結局、美幸が演歌に情熱を注いでいる間、俺が選んだのはジョン・レノンの『イマジン』だった。
オクターブ下で歌ったため、随分と低い感じに陥っていく。しかし、曲調と皆のテンションに救われ、なんとか歌いきった。
「はあ……」
「お疲れ様、茂樹くん」
「ありがと、瑠衣さん」
どさり、とソファに腰かけながら、瑠衣から飲み物を預かる。ありがたや。
「あっ、次私の番!」
俺はついと顔を上げた。瑠衣がソロで歌う曲というのが、俺には想像がつかない。見たことのない曲名が表示されているが。

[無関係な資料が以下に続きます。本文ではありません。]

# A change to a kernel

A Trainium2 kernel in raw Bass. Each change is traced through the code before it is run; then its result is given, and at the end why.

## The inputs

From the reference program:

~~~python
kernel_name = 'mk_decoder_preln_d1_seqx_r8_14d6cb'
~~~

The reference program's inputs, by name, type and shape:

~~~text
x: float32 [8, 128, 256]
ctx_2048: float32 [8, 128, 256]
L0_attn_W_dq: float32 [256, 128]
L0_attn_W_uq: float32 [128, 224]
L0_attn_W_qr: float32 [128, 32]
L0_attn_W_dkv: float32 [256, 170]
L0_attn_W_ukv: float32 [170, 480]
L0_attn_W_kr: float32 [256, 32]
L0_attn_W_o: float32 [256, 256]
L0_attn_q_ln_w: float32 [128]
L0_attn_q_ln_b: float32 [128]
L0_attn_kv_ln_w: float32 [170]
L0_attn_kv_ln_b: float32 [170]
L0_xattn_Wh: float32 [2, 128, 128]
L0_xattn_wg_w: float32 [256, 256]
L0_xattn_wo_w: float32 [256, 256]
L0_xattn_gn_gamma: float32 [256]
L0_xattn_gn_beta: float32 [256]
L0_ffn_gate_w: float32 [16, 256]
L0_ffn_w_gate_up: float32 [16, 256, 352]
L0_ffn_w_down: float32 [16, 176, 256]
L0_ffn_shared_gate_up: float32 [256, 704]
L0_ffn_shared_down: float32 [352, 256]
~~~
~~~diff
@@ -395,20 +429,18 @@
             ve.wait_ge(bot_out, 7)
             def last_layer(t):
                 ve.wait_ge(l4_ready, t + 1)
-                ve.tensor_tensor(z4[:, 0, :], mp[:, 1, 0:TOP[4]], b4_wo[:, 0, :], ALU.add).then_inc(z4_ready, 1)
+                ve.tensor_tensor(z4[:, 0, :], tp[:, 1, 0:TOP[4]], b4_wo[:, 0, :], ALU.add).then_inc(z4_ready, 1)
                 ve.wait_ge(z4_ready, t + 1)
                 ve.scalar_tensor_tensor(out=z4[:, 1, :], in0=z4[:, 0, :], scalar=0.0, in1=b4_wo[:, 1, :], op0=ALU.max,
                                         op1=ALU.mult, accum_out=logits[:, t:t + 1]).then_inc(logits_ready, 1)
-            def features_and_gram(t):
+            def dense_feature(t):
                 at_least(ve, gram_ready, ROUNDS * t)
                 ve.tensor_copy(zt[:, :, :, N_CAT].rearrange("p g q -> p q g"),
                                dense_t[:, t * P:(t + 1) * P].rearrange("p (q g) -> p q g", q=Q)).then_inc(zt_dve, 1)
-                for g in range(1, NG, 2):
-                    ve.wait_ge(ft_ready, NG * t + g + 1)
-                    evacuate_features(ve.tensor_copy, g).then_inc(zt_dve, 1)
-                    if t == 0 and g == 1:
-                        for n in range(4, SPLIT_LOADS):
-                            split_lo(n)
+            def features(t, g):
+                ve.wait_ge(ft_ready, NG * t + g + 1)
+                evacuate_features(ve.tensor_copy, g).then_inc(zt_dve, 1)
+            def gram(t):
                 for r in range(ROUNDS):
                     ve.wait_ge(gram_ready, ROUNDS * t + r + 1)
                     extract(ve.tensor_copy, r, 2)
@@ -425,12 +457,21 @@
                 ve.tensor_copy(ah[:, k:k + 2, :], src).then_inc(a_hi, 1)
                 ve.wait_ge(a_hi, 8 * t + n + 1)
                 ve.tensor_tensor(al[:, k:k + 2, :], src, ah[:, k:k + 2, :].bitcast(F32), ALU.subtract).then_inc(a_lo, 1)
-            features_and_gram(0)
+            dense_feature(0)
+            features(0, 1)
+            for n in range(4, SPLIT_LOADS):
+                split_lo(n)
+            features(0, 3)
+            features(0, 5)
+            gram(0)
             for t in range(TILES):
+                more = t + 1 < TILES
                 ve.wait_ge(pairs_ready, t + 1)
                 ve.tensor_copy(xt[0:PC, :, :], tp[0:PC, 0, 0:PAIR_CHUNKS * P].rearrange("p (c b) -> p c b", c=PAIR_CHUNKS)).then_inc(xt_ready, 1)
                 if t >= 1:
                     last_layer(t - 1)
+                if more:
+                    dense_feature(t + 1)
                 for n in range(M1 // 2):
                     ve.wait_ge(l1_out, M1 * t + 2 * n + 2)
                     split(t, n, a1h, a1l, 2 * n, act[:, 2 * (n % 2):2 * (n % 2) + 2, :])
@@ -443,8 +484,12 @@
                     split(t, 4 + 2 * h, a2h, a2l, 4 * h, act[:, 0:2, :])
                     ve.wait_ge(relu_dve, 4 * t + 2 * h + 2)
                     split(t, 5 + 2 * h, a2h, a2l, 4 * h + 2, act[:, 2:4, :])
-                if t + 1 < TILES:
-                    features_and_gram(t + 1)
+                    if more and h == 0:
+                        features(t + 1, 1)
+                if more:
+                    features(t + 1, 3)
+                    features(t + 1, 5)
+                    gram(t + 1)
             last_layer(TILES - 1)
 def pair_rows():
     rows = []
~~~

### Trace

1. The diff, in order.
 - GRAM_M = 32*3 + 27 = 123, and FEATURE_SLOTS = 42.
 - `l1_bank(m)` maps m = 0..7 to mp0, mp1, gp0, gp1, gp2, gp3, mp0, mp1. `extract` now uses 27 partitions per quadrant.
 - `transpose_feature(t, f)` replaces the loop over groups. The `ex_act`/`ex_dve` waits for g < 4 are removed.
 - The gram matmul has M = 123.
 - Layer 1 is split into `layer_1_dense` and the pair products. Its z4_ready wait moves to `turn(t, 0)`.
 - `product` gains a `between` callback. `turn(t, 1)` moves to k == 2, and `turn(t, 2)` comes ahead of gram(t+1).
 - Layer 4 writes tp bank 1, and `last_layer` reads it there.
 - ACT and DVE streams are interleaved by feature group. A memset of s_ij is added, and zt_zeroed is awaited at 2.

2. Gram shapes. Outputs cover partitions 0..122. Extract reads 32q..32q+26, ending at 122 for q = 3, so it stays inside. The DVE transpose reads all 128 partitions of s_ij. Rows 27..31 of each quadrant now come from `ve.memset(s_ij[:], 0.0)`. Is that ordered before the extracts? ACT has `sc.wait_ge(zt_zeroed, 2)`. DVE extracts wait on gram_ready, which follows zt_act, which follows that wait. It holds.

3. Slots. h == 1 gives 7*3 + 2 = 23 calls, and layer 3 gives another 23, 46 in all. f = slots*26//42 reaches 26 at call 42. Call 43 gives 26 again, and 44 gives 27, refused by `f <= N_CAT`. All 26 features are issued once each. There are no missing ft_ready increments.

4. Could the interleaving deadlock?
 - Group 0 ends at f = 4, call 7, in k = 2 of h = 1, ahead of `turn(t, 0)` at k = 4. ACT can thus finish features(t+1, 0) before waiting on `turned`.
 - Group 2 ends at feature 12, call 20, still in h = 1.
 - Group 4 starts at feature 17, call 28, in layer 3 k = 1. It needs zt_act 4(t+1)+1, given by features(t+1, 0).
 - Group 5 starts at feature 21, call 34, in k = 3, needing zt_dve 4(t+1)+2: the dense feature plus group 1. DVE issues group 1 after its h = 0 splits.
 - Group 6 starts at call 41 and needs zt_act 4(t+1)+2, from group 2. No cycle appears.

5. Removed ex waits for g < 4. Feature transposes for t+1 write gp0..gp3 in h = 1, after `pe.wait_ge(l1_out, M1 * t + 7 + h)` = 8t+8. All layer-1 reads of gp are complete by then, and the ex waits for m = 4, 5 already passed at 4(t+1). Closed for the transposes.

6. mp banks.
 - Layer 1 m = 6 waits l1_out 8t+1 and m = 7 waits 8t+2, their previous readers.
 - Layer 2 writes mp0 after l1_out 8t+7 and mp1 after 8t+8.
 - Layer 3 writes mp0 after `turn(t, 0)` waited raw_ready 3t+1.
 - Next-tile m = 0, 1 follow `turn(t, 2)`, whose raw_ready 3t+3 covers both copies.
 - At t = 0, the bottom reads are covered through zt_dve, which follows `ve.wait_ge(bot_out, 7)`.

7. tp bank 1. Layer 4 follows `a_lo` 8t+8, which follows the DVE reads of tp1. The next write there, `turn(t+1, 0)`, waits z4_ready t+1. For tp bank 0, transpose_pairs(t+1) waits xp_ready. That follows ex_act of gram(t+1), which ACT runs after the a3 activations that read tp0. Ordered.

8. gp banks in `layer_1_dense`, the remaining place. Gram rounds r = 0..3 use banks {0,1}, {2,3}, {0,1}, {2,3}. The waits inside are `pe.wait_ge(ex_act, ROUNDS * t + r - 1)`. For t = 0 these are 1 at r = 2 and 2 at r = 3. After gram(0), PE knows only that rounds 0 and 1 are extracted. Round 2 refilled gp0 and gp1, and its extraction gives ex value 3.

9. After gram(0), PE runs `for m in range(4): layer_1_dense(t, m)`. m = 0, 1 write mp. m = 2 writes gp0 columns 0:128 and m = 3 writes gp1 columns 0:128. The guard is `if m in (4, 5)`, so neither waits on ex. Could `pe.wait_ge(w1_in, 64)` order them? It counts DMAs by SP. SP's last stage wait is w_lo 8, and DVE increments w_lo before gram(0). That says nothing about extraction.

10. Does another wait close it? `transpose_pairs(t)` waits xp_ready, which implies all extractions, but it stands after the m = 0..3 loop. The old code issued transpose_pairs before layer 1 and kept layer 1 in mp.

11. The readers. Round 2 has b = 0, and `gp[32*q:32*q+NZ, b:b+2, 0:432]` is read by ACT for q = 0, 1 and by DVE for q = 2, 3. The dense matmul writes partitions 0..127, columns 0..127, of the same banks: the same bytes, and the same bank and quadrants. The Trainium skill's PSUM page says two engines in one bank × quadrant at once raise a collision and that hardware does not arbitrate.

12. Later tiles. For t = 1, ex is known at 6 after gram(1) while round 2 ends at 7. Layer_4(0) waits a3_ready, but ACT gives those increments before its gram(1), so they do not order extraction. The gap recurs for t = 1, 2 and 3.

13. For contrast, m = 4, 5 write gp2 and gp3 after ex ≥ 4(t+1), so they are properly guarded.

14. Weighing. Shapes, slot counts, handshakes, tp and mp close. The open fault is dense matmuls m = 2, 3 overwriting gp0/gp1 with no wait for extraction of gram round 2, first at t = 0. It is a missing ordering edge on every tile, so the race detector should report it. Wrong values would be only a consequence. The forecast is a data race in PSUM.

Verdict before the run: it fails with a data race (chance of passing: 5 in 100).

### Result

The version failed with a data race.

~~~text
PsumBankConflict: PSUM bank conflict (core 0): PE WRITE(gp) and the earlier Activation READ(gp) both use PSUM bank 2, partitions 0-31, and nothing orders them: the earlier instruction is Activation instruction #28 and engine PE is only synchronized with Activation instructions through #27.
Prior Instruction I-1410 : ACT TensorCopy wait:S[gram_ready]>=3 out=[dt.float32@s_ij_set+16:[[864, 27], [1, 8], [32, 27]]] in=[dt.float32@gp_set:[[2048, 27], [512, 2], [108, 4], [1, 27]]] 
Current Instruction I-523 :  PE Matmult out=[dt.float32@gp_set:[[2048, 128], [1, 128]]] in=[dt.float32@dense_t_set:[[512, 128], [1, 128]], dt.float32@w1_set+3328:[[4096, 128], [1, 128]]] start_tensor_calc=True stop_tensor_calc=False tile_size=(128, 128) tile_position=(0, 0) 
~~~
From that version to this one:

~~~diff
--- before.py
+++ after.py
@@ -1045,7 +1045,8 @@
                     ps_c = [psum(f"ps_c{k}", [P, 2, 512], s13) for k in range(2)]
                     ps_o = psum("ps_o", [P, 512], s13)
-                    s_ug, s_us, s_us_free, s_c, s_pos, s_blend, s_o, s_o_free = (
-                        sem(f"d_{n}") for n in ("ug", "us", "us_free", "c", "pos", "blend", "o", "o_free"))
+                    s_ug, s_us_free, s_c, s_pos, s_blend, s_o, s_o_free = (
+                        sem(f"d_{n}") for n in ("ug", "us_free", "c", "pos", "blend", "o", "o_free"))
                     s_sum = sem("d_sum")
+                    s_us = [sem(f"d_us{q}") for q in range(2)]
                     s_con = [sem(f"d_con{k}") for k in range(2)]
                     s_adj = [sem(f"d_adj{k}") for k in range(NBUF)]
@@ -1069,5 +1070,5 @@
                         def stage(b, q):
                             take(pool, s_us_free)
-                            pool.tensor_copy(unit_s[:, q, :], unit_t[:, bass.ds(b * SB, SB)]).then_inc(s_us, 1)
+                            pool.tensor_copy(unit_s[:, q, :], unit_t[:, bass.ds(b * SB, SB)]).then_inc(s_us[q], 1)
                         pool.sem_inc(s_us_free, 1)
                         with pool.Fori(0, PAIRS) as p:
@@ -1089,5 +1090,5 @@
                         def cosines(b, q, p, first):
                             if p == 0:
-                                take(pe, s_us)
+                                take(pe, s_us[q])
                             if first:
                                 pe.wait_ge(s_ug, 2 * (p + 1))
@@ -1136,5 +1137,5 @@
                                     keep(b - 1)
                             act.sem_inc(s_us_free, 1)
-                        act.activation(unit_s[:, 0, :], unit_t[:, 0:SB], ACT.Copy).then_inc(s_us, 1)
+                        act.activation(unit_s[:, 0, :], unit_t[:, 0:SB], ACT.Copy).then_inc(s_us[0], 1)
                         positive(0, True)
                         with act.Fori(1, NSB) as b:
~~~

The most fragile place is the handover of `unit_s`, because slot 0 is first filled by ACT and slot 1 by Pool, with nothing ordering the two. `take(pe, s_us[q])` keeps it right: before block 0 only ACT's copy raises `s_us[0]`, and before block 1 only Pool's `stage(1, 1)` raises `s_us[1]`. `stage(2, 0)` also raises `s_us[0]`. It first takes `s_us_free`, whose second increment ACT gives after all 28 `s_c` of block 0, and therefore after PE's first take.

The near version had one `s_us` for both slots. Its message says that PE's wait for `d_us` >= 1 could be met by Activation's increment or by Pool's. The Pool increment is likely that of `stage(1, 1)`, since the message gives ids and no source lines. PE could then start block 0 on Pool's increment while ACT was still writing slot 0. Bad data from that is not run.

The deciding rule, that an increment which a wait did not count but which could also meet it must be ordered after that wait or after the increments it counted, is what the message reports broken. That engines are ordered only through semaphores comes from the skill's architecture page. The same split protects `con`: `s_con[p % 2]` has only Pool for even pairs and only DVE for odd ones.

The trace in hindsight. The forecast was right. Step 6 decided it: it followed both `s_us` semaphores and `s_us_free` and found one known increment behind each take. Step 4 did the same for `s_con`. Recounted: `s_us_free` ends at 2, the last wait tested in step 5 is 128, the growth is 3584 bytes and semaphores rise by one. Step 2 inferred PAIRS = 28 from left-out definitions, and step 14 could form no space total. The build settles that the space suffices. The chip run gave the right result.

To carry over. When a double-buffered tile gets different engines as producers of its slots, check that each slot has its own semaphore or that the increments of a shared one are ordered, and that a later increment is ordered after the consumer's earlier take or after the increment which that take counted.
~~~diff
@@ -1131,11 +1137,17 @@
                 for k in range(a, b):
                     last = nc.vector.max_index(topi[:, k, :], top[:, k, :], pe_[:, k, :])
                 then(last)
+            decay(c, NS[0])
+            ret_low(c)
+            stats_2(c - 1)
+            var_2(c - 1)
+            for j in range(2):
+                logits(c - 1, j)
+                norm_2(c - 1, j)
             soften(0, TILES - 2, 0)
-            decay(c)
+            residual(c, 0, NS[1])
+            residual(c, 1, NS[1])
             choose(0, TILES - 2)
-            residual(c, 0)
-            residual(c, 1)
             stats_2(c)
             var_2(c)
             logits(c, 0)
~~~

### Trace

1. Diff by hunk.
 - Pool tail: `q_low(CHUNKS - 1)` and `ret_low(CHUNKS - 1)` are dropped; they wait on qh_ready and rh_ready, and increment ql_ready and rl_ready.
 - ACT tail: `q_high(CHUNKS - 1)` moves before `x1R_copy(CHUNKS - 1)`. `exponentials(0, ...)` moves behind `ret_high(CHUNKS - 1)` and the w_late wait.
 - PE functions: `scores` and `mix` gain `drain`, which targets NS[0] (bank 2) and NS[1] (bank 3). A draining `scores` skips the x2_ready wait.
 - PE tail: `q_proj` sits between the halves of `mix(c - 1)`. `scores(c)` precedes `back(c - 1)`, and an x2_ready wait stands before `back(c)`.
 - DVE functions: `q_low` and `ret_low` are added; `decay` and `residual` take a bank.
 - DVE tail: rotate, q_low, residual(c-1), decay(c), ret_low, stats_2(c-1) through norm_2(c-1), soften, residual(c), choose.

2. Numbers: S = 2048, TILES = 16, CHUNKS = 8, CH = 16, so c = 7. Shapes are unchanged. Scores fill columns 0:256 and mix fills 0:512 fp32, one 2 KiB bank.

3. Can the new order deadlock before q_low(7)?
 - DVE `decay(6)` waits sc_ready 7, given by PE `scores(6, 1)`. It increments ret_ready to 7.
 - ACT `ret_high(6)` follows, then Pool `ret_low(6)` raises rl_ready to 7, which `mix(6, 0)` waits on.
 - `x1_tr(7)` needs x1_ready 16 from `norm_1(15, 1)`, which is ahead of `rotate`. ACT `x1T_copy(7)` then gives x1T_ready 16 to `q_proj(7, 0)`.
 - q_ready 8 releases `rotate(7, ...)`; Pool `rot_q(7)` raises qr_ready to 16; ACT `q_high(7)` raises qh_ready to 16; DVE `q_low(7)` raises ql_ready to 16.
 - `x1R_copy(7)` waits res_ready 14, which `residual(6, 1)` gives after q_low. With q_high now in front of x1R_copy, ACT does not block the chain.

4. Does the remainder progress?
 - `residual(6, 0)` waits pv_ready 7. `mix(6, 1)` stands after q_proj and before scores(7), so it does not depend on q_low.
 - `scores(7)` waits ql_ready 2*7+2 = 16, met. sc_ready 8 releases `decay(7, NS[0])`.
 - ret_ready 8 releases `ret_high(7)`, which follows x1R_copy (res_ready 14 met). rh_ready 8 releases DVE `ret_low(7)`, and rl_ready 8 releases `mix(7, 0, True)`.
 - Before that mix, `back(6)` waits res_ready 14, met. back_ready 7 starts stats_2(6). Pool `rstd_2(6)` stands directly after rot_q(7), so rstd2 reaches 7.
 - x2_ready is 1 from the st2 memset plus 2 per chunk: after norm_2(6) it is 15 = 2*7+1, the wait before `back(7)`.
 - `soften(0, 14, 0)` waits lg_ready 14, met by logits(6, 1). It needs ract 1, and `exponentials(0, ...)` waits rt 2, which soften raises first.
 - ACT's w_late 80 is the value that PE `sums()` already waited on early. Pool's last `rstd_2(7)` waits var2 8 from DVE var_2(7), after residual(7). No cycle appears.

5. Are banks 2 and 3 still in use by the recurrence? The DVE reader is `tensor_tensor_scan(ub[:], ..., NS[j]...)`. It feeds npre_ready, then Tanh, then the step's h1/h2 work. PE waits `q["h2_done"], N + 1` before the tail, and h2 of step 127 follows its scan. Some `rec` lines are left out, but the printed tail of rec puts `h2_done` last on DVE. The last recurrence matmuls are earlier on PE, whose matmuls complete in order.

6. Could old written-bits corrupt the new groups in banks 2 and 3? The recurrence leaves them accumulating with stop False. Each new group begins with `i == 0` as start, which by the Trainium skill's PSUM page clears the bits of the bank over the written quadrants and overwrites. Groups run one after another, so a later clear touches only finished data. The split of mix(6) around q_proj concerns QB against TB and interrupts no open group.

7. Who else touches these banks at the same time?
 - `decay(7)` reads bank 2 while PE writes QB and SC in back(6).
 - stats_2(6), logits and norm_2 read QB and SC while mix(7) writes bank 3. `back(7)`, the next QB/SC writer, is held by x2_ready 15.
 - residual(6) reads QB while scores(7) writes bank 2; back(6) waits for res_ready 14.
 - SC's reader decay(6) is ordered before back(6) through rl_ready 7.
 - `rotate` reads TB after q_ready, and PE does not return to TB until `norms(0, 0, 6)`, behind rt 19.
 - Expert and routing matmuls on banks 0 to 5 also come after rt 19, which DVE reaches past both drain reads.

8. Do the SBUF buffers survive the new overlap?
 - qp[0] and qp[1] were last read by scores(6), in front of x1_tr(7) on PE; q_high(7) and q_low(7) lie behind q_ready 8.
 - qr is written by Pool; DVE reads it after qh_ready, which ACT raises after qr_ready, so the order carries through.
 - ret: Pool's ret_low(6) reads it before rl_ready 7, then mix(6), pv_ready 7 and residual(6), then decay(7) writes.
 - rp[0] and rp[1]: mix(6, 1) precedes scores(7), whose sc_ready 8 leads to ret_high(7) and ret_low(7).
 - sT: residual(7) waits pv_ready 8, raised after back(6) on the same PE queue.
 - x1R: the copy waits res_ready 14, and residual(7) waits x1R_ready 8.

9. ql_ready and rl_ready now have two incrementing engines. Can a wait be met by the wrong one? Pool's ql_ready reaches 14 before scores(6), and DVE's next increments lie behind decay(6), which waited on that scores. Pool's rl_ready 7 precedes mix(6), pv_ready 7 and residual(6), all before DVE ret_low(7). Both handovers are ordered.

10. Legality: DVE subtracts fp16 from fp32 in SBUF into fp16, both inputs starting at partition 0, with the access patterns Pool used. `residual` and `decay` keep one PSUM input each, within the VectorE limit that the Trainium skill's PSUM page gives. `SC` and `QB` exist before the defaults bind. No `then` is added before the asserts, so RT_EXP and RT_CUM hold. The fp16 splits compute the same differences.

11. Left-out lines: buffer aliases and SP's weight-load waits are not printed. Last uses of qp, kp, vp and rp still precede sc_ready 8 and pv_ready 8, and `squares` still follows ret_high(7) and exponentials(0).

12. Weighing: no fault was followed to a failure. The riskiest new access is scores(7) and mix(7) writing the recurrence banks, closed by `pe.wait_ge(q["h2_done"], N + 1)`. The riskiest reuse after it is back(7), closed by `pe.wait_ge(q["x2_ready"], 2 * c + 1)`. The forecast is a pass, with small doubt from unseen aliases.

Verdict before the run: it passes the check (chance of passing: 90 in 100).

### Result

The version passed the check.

映像が表示され、前奏が始まったところで、俺はようやくこれがボカロ曲だと気づいた。
へえ、瑠衣はこういう曲を歌うのか。じっくり聞き入ろうとした瞬間、俺は津波に襲われた。暴力的なまでの、言葉の数という波に。
凄まじい語数の言葉が、瑠衣の口から放たれていく。
俺は自分が何を聞き、何を体験しているのか、さっぱり分からなくなった。
荒波のような歌詞にもまれること、約四分。
「あ~、スッキリした!」
ご機嫌で腰を下ろす瑠衣を横目で見ながら、俺は熱に浮かされたようになっていた。
今の四分間、これは何だったんだろう……?
亜空間を脱した頃には、既に次の曲は始まっていた。歌うのは――おや? 朔実と涼介の二人がマイクを握っている?
おお、流行りのデュエット曲じゃないか! これくらいは俺でも知ってるぞ。去年の紅白でも歌われて――。
って違う! 問題はそこじゃない!
朔実と涼介が仲睦まじく過ごしている、ということだ!
こうして、カラオケの一曲目は全員が歌い終わった。
「ん? どうかしたんですか? 皆さんすごくニコニコしてますけど……」
控えめに尋ねてきた涼介。しかしその問いに答える者はない。
答える権利と義務があるのは朔実だけだが、今はそのタイミングではないだろう。
「では二周目、またわたくしから参りますね」
そう言って、潤子は再びジブリを歌い出した。